** Your assignment **
Search the material for the string "feed", then show every line where it turns up.

** Supplied information **
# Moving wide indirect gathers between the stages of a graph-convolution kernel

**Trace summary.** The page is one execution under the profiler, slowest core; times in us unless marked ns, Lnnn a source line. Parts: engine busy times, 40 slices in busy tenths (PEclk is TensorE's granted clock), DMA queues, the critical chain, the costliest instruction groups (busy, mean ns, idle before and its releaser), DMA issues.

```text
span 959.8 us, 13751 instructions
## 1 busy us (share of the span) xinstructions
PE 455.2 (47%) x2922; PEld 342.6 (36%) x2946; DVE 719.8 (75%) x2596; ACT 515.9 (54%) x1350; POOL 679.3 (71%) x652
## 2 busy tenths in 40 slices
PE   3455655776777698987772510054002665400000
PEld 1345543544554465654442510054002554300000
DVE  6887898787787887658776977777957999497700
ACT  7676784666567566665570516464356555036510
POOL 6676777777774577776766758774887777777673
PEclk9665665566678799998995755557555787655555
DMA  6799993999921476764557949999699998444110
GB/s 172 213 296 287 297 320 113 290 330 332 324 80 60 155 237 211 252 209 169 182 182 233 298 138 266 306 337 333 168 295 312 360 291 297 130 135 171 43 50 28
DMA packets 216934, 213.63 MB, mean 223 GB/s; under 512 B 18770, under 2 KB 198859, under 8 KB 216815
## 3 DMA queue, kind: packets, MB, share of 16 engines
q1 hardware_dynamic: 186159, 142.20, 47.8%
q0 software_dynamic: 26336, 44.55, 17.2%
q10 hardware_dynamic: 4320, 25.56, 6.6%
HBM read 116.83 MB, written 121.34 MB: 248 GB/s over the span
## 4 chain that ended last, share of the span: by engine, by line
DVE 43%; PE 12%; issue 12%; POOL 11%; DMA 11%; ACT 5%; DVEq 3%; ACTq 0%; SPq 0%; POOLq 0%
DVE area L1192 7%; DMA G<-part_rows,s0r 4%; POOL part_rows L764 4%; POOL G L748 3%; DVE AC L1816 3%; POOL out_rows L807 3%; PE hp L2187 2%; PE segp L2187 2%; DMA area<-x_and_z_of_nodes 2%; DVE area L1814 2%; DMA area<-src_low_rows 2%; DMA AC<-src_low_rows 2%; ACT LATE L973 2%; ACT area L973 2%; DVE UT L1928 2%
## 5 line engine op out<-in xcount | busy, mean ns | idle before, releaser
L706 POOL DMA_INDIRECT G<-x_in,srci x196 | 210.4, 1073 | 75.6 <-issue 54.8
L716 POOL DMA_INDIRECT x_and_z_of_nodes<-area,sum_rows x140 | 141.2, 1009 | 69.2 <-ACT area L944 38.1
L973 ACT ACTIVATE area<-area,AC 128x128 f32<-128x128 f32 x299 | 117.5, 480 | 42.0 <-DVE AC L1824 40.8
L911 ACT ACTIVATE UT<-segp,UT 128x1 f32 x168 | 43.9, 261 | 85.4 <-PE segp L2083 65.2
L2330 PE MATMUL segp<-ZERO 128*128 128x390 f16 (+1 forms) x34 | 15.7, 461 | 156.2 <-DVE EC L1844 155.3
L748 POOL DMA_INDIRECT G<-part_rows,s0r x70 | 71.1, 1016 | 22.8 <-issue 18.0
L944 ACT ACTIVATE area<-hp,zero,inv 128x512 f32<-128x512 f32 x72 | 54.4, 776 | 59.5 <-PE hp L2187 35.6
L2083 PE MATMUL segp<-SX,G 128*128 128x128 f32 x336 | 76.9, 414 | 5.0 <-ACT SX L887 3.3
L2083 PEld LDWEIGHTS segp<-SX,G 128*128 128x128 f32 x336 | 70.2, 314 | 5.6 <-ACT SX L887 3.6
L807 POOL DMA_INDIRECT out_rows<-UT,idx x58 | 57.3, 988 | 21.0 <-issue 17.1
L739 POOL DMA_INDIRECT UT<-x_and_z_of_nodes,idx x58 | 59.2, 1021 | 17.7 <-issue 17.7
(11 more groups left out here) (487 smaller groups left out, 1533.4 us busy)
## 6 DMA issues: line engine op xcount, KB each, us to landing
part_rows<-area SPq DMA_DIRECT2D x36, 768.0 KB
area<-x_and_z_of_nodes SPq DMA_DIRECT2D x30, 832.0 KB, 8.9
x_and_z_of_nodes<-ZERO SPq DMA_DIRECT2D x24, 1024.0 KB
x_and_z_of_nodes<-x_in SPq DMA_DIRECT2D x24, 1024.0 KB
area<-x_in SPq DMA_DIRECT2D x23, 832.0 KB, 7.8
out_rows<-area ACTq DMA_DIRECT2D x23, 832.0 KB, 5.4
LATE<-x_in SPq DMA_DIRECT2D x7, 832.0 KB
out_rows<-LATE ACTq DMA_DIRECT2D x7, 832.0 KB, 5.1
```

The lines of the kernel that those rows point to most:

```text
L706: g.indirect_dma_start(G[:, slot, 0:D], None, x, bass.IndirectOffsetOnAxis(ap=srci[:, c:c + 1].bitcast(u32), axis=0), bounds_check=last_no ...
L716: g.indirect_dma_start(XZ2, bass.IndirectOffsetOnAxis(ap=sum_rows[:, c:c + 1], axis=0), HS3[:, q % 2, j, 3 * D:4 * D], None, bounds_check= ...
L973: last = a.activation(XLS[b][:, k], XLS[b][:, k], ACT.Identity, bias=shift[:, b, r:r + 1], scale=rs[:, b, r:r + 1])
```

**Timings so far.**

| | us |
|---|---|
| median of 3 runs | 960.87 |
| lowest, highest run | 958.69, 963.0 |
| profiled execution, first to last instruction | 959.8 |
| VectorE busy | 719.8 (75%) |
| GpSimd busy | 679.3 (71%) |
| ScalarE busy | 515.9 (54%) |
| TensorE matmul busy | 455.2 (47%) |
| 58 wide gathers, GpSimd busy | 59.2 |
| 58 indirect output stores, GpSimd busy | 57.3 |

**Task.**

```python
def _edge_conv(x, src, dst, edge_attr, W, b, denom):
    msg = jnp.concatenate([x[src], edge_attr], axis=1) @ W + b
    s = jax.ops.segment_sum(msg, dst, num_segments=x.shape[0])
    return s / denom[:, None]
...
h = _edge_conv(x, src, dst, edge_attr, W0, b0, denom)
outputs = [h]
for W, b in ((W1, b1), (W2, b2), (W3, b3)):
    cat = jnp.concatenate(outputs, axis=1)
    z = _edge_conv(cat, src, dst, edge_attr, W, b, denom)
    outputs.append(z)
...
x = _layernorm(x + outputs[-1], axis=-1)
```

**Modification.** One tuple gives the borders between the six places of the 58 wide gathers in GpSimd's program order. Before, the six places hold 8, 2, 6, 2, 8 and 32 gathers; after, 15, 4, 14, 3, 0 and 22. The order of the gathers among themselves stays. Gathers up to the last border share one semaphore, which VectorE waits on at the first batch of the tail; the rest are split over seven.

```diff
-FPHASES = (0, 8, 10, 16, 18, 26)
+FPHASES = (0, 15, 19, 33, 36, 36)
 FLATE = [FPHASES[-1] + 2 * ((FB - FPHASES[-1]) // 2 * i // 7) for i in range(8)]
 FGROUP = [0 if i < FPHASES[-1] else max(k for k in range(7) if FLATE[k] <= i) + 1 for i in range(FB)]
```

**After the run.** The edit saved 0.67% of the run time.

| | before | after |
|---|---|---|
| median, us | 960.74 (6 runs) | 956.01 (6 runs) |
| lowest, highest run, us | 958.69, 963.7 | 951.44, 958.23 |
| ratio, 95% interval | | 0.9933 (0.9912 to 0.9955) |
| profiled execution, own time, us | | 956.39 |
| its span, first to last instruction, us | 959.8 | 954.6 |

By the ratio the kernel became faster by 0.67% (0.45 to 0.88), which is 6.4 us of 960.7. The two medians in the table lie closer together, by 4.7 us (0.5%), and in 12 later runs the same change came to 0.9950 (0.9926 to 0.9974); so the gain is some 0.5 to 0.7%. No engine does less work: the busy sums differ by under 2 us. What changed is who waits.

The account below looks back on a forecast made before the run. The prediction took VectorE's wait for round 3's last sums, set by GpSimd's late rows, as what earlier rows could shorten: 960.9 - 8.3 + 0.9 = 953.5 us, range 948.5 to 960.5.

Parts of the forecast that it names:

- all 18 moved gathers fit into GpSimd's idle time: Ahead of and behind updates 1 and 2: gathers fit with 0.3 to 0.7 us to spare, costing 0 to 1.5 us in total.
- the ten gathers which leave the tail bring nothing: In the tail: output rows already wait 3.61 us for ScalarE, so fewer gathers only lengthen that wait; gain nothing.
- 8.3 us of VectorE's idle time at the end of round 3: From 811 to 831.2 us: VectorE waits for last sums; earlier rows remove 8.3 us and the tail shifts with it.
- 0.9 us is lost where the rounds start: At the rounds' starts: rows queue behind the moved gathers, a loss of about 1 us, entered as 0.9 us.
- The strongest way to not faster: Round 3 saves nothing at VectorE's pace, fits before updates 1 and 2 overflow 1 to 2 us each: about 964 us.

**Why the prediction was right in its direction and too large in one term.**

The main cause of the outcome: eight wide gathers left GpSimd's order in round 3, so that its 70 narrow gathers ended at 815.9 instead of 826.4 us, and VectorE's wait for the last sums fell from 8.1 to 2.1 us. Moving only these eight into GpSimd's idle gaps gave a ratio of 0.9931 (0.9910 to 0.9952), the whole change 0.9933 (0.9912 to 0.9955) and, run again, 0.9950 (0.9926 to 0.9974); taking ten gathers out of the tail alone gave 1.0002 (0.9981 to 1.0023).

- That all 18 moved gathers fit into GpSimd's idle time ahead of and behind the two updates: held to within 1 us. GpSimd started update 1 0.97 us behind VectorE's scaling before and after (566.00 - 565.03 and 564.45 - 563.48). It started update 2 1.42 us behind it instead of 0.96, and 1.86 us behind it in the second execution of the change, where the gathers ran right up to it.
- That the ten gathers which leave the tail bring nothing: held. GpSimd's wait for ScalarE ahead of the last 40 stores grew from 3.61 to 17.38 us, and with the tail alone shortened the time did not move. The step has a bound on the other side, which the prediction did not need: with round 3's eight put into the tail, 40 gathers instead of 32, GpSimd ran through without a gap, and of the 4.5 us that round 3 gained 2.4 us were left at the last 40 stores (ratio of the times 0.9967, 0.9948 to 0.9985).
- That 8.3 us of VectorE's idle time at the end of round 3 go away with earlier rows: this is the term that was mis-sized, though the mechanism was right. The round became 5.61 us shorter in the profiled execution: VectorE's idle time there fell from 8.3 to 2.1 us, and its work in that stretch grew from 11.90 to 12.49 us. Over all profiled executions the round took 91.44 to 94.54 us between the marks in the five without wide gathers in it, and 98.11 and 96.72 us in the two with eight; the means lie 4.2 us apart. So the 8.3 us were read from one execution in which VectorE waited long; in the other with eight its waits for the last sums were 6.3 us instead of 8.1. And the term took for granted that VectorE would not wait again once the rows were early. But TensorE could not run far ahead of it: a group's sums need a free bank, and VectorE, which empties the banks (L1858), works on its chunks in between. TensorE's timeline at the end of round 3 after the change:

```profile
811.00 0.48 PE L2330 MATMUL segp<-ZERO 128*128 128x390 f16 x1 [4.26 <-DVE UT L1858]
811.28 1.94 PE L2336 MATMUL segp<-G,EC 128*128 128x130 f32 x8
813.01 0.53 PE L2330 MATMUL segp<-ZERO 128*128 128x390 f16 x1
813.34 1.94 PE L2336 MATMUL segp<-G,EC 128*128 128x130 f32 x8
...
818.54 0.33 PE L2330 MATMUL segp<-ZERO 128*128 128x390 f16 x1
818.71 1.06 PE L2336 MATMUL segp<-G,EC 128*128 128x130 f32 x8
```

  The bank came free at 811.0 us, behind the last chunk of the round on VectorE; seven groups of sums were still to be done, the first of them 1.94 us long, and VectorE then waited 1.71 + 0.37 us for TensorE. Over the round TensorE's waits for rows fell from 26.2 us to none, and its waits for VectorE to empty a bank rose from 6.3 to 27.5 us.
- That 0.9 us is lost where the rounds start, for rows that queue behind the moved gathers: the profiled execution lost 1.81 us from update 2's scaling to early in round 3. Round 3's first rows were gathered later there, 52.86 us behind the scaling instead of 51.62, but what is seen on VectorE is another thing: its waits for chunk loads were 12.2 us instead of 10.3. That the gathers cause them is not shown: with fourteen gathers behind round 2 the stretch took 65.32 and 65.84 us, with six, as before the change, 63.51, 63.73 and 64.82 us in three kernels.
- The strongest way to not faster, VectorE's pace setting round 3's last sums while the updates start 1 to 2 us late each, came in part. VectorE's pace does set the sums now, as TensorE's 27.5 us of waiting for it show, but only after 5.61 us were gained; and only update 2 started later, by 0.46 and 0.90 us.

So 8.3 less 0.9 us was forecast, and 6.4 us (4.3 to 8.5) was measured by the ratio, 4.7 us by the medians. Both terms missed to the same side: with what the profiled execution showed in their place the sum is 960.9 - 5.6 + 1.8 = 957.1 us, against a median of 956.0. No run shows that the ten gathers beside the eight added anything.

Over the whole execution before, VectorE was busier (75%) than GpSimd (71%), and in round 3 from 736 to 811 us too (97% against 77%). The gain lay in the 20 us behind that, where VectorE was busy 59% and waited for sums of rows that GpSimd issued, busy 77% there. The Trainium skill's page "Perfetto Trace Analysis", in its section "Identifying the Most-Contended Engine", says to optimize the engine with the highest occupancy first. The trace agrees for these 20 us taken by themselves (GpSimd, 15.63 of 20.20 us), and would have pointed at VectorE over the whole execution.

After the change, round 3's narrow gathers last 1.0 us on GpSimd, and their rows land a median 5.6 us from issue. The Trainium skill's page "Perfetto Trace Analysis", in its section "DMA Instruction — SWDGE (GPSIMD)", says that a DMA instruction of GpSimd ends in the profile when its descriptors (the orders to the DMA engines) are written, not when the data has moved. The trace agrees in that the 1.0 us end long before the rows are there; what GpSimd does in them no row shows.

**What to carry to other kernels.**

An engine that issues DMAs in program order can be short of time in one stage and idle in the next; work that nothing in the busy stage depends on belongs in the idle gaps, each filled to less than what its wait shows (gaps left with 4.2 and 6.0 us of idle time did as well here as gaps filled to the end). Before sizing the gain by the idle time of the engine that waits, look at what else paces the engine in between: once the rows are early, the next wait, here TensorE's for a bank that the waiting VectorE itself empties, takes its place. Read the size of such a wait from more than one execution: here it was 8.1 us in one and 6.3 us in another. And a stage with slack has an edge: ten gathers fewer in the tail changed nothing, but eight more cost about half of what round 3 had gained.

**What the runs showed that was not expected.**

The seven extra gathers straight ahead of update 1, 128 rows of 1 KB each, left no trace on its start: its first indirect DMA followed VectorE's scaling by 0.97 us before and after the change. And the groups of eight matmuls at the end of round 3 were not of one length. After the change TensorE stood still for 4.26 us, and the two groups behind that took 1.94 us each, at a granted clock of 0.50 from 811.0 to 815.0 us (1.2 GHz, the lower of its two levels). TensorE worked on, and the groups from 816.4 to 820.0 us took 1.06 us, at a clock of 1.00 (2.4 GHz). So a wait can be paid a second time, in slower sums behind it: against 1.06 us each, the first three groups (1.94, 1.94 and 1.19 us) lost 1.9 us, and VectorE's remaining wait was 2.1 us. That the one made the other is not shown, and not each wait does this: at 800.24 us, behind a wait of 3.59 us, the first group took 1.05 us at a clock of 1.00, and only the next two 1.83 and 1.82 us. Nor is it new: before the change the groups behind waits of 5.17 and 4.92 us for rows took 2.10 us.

--

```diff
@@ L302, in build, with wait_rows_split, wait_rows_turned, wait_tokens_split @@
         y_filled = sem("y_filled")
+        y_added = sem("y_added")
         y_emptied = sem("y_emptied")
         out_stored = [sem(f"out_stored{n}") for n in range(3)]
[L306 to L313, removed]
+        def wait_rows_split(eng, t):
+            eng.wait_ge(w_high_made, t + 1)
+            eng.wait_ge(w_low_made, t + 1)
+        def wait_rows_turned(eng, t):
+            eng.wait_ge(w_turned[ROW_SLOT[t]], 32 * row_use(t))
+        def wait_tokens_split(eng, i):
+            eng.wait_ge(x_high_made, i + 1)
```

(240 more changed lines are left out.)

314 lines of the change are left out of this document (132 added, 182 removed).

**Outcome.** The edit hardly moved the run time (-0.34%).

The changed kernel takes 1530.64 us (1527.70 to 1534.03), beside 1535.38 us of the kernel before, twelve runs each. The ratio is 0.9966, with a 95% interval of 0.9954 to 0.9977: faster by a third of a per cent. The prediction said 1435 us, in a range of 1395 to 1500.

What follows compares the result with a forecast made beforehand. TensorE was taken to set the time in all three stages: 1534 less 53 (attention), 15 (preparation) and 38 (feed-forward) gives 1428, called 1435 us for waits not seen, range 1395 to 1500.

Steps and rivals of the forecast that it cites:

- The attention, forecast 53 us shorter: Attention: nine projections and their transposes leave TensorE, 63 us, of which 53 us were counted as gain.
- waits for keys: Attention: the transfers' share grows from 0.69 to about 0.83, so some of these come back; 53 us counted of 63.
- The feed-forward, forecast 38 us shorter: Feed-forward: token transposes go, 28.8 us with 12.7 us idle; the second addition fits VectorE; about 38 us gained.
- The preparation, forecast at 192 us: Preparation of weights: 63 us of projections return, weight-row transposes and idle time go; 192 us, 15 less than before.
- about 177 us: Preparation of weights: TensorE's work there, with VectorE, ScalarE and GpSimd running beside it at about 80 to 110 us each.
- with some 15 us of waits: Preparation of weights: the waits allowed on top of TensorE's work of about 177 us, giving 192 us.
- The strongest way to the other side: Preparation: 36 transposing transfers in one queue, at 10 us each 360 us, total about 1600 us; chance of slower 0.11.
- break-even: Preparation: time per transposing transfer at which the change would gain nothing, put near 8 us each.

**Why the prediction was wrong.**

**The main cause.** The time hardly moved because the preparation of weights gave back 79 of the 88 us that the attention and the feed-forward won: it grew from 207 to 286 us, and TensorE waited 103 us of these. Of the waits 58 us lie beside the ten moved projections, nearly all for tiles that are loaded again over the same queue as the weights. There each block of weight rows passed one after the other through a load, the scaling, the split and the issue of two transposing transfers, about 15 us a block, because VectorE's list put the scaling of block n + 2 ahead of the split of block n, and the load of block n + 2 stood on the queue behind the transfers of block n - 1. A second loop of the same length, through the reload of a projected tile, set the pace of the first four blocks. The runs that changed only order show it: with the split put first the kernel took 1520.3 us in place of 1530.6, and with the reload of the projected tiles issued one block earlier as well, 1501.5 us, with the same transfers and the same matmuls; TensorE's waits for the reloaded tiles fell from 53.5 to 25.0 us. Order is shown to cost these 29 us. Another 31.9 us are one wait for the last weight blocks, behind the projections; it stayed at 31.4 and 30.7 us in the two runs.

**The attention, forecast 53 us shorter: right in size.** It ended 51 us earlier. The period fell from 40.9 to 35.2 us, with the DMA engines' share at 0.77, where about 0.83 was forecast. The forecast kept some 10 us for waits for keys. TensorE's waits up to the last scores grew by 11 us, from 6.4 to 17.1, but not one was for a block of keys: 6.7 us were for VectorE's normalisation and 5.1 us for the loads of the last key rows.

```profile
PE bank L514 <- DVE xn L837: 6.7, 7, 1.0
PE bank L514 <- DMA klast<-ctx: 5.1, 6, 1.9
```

** Answer to this task **
What follows compares the result with a forecast made beforehand. TensorE was taken to set the time in all three stages: 1534 less 53 (attention), 15 (preparation) and 38 (feed-forward) gives 1428, called 1435 us for waits not seen, range 1395 to 1500.
- The feed-forward, forecast 38 us shorter: Feed-forward: token transposes go, 28.8 us with 12.7 us idle; the second addition fits VectorE; about 38 us gained.
**The main cause.** The time hardly moved because the preparation of weights gave back 79 of the 88 us that the attention and the feed-forward won: it grew from 207 to 286 us, and TensorE waited 103 us of these. Of the waits 58 us lie beside the ten moved projections, nearly all for tiles that are loaded again over the same queue as the weights. There each block of weight rows passed one after the other through a load, the scaling, the split and the issue of two transposing transfers, about 15 us a block, because VectorE's list put the scaling of block n + 2 ahead of the split of block n, and the load of block n + 2 stood on the queue behind the transfers of block n - 1. A second loop of the same length, through the reload of a projected tile, set the pace of the first four blocks. The runs that changed only order show it: with the split put first the kernel took 1520.3 us in place of 1530.6, and with the reload of the projected tiles issued one block earlier as well, 1501.5 us, with the same transfers and the same matmuls; TensorE's waits for the reloaded tiles fell from 53.5 to 25.0 us. Order is shown to cost these 29 us. Another 31.9 us are one wait for the last weight blocks, behind the projections; it stayed at 31.4 and 30.7 us in the two runs.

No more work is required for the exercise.